A subtree of a node node is node plus every node that is a descendant of node.

Example:

Input: root = [1,null,0,0,1]
Output: [1,null,0,null,1]

Explanation:
Only the red nodes satisfy the property "every subtree not containing a 1".
The diagram on the left represents the given tree [1,null,0,0,1], where "null" stands for a null node.
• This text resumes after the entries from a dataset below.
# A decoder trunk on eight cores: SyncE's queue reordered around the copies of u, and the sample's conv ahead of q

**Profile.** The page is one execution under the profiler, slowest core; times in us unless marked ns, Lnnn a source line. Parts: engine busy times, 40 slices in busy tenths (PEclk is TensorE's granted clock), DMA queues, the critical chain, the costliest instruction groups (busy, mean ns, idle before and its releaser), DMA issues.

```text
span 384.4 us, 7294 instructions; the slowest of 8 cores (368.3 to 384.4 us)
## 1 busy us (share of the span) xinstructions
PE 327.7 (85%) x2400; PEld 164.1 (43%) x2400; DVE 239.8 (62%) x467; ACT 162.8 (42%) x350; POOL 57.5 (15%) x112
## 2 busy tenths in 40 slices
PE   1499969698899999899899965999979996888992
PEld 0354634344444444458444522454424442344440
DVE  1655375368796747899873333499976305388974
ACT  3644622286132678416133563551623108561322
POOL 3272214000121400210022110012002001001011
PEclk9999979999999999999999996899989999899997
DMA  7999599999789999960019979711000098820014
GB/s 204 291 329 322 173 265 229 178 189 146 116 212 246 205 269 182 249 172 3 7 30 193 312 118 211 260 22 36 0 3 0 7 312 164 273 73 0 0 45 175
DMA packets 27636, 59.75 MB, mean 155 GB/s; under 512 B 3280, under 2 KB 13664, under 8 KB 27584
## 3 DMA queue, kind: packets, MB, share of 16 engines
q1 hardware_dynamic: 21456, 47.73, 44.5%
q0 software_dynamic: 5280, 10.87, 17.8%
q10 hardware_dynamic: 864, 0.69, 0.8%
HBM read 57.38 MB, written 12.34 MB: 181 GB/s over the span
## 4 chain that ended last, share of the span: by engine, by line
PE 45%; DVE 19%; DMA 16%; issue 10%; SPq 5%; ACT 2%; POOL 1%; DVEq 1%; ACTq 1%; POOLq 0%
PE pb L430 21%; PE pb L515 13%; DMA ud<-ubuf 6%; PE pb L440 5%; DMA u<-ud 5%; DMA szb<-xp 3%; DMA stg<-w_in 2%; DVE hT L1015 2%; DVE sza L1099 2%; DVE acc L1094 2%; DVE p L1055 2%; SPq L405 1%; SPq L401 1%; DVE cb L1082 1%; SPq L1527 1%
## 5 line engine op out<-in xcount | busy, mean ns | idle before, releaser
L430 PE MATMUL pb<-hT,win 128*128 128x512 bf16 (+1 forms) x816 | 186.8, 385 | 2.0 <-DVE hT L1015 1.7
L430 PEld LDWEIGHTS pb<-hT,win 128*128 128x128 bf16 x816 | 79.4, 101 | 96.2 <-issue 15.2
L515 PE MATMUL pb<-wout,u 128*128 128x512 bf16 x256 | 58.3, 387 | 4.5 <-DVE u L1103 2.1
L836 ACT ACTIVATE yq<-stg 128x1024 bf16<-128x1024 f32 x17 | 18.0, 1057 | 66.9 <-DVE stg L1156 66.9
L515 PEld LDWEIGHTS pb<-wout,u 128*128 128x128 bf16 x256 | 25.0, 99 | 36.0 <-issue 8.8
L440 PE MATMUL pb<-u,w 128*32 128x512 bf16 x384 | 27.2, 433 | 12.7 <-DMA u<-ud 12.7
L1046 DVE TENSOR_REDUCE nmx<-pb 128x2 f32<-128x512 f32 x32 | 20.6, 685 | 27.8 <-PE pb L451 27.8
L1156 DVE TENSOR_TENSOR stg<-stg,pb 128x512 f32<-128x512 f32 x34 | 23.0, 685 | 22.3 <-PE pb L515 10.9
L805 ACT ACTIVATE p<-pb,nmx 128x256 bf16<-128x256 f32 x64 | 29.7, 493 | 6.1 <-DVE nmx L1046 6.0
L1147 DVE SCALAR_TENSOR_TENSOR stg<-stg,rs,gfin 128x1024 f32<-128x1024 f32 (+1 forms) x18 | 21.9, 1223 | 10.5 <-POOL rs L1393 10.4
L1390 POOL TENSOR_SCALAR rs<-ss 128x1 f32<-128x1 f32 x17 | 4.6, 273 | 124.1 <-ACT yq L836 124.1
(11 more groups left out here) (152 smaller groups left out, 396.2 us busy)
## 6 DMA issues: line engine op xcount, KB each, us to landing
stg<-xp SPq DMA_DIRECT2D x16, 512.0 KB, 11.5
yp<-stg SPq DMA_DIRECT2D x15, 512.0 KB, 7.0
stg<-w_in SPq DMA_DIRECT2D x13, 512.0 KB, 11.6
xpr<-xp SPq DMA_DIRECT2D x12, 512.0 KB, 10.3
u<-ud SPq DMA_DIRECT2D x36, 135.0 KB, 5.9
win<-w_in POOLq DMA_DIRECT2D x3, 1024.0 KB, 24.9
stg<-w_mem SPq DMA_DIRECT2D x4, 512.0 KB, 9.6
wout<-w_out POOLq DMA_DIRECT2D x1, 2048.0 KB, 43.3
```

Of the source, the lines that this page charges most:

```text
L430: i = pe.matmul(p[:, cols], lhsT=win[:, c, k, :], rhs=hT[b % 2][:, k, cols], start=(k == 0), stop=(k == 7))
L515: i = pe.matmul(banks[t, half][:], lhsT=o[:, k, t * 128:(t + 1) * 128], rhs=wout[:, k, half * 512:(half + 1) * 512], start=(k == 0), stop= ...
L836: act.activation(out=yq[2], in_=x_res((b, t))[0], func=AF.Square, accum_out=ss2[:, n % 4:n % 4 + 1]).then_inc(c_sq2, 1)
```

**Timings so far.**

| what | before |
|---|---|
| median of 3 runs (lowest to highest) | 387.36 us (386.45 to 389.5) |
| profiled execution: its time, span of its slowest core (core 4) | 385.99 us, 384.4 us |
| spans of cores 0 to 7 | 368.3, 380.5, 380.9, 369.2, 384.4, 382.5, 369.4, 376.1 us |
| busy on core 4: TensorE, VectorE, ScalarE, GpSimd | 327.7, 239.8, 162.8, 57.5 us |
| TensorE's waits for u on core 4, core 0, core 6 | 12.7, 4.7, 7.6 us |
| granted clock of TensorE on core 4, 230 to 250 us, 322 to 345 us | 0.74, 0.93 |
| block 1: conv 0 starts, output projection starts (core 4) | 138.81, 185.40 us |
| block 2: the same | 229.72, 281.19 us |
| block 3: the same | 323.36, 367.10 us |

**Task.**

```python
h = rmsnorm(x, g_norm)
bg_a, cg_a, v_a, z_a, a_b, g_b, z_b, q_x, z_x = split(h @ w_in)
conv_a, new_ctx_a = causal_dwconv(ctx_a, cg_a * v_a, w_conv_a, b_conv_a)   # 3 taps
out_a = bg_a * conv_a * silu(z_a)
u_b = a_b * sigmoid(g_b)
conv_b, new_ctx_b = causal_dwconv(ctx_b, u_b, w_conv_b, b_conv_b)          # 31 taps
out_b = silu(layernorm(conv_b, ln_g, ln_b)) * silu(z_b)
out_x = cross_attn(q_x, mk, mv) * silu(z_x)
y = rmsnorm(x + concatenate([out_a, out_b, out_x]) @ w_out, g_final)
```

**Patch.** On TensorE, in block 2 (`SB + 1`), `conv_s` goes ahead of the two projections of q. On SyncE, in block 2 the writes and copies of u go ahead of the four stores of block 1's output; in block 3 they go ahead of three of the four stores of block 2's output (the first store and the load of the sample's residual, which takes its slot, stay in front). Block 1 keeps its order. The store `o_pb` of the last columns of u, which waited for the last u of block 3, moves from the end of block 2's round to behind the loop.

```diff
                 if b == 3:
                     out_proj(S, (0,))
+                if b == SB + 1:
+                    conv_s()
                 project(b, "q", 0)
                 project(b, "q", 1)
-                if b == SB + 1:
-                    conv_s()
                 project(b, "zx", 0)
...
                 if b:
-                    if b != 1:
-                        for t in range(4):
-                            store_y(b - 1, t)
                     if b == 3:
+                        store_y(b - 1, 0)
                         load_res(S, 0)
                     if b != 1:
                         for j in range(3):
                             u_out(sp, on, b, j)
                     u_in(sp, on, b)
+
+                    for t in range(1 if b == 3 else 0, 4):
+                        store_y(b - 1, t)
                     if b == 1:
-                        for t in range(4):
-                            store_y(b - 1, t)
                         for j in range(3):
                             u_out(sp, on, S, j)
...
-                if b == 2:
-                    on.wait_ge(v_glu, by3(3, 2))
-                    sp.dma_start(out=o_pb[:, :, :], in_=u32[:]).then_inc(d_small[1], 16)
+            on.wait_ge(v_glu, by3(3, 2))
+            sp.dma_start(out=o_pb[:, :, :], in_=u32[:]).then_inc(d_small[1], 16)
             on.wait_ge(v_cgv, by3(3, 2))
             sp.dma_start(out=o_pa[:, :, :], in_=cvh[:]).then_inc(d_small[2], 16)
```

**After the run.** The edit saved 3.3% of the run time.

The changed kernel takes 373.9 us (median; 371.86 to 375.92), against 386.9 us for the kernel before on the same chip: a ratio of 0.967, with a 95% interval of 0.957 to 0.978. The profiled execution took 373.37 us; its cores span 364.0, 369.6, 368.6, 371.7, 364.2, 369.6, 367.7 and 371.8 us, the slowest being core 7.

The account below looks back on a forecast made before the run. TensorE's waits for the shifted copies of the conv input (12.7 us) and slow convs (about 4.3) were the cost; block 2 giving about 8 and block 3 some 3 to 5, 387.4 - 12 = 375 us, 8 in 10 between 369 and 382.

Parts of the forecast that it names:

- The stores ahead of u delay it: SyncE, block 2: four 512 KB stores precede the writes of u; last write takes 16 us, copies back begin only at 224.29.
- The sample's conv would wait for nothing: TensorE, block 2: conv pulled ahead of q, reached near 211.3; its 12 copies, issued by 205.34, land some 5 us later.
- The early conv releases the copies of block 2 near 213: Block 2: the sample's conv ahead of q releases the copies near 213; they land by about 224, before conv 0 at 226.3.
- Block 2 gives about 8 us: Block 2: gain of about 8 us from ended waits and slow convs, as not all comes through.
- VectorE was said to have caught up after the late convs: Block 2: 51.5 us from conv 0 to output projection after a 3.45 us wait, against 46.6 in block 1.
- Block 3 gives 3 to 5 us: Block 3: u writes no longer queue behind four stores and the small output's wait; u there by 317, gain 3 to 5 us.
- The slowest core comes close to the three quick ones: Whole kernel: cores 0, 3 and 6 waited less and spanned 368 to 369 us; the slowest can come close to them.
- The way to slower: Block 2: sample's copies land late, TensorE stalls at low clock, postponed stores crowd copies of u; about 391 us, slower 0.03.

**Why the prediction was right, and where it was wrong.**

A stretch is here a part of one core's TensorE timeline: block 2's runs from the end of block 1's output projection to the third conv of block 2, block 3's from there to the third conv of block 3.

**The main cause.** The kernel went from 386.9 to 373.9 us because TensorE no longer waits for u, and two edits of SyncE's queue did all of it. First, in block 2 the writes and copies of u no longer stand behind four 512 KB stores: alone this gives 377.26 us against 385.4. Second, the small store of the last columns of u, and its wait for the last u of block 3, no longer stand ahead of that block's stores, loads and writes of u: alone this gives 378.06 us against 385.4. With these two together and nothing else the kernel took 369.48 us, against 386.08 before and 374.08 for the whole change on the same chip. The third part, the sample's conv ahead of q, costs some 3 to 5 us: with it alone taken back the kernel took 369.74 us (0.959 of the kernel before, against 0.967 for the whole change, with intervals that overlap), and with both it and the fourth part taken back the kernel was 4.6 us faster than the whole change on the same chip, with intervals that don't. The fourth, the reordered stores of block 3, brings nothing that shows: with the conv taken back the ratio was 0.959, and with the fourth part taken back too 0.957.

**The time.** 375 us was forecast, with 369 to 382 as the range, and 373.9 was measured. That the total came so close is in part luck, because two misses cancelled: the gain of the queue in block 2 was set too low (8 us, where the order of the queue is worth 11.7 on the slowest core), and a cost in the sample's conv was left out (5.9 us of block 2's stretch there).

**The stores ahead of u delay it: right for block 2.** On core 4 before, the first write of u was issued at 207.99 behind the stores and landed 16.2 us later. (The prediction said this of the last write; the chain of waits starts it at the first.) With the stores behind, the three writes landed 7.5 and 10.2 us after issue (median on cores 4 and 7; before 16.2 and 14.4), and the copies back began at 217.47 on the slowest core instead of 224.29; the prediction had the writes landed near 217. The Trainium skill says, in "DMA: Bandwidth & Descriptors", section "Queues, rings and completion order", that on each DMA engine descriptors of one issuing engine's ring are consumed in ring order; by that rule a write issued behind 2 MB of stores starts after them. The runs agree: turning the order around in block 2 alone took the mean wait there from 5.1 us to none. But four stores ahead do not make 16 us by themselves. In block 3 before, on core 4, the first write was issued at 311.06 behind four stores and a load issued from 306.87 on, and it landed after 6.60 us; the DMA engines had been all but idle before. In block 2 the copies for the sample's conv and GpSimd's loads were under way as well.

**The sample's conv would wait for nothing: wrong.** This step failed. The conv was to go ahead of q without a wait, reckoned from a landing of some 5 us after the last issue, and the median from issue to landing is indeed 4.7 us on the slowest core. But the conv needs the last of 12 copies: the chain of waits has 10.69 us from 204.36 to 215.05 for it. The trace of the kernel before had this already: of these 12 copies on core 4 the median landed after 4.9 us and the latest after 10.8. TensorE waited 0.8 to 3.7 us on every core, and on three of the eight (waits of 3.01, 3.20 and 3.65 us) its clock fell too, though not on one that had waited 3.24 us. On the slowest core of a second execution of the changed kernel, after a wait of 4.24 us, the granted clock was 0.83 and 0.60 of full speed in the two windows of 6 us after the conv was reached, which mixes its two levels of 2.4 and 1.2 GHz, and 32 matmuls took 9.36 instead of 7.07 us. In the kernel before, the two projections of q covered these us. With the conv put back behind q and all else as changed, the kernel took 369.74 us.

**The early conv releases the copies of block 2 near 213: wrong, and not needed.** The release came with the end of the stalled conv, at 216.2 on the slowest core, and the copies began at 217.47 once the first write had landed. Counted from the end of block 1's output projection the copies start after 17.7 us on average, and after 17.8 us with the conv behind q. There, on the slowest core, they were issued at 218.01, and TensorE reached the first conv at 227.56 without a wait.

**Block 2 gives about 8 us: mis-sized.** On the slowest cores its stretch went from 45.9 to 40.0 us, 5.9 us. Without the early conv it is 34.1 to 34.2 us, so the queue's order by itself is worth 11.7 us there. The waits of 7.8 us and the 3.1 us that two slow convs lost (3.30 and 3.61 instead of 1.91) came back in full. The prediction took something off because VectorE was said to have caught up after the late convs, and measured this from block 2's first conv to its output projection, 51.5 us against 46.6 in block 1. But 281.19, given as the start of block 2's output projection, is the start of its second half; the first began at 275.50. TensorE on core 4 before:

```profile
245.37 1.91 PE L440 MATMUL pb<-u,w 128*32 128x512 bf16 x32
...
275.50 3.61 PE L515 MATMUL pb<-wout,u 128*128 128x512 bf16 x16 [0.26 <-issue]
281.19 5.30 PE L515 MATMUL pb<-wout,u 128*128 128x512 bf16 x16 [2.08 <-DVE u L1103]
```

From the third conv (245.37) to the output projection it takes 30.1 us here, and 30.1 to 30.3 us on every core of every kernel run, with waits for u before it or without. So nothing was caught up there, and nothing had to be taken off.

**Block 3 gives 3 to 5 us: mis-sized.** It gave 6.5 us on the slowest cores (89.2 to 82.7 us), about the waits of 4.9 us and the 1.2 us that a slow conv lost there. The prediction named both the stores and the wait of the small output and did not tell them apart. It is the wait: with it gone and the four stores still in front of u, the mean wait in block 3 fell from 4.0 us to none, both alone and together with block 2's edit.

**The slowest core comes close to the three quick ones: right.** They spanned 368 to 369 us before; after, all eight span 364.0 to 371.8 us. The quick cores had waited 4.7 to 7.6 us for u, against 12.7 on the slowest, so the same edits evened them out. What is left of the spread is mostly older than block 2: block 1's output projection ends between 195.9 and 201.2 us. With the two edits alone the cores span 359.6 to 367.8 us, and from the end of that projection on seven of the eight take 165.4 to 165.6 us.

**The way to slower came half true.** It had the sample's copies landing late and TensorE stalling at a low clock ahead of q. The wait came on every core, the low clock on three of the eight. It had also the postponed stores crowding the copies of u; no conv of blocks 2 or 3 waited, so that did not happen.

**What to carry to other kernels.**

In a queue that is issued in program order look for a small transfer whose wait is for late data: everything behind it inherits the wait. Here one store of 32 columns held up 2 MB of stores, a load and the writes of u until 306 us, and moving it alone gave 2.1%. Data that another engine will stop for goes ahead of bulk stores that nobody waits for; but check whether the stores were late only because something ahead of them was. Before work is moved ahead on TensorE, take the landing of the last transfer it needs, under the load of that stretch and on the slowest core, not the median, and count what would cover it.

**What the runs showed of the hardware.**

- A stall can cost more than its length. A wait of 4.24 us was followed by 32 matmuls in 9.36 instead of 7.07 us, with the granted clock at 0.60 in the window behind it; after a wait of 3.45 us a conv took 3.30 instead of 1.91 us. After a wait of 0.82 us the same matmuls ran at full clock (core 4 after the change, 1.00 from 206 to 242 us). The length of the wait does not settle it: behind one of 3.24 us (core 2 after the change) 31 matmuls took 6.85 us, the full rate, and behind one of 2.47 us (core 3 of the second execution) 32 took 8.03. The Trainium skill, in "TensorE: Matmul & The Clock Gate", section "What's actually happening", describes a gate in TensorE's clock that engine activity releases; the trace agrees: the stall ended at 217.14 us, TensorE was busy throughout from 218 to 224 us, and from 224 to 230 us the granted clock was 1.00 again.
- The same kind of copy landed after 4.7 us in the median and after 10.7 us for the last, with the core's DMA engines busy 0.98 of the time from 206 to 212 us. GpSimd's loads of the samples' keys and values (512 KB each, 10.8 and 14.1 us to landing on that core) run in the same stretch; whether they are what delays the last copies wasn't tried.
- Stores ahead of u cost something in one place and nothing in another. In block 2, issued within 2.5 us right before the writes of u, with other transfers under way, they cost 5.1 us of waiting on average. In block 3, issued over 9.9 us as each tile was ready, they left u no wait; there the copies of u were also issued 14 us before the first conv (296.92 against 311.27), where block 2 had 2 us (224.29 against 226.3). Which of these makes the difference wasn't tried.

     1                         1
      \                         \
       0      -->     becomes    0
      / \                         \
     0   1                         1

Constraints:

• The number of nodes in the tree is in the range [1, 200].
• The value of each node is either 0 or 1.

Clarifying Questions

1. Are there cases where the input tree might be empty?
   • No, as per the constraints, there will be at least one node.
2. What should be the format of the output?
   • The output should be the root of the pruned binary tree.

Code

class TreeNode:
    def __init__(self, val=0, left=None, right=None):
        self.val = val
        self.left = left
        self.right = right

def pruneTree(root: TreeNode) -> TreeNode:
    def contains_one(node: TreeNode) -> bool:
        if not node:
            return False
        
        left_contains_one = contains_one(node.left)
        right_contains_one = contains_one(node.right)
        
        if not left_contains_one:
            node.left = None
        
        if not right_contains_one:
            node.right = None
        
        return node.val == 1 or left_contains_one or right_contains_one
    
    return root if contains_one(root) else None

Strategy

1. Recursive Approach:
   • Use a helper function contains_one to determine if a subtree contains a 1.
   • For each node, recursively check its left and right children.
   • If a subtree (left or right) does not contain a 1, prune (remove) that subtree by setting the corresponding child to None.
   • The function contains_one returns True if the current node or any of its descendants contain a 1.
2. Base Case:
   • If the current node is None, return False because a null node cannot contain a 1.
3. Recursive Case:
   • Recursively check both left and right subtrees.
   • Based on the results, prune subtrees that do not contain a 1 and return whether the current subtree contains a 1.
4. Return the pruned tree:
   • Call the contains_one function from the root.
   • If the root itself is pruned (doesn’t contain a 1), return None.

Time Complexity

• Time Complexity: O(n)
  • We traverse each node exactly once to check and prune, where n is the number of nodes in the binary tree.
• Space Complexity: O(h)
  • The recursion depth will be as deep as the height h of the binary tree. In the worst case (e.g., a skewed tree), the height could be n. In a balanced tree, the height would be log(n).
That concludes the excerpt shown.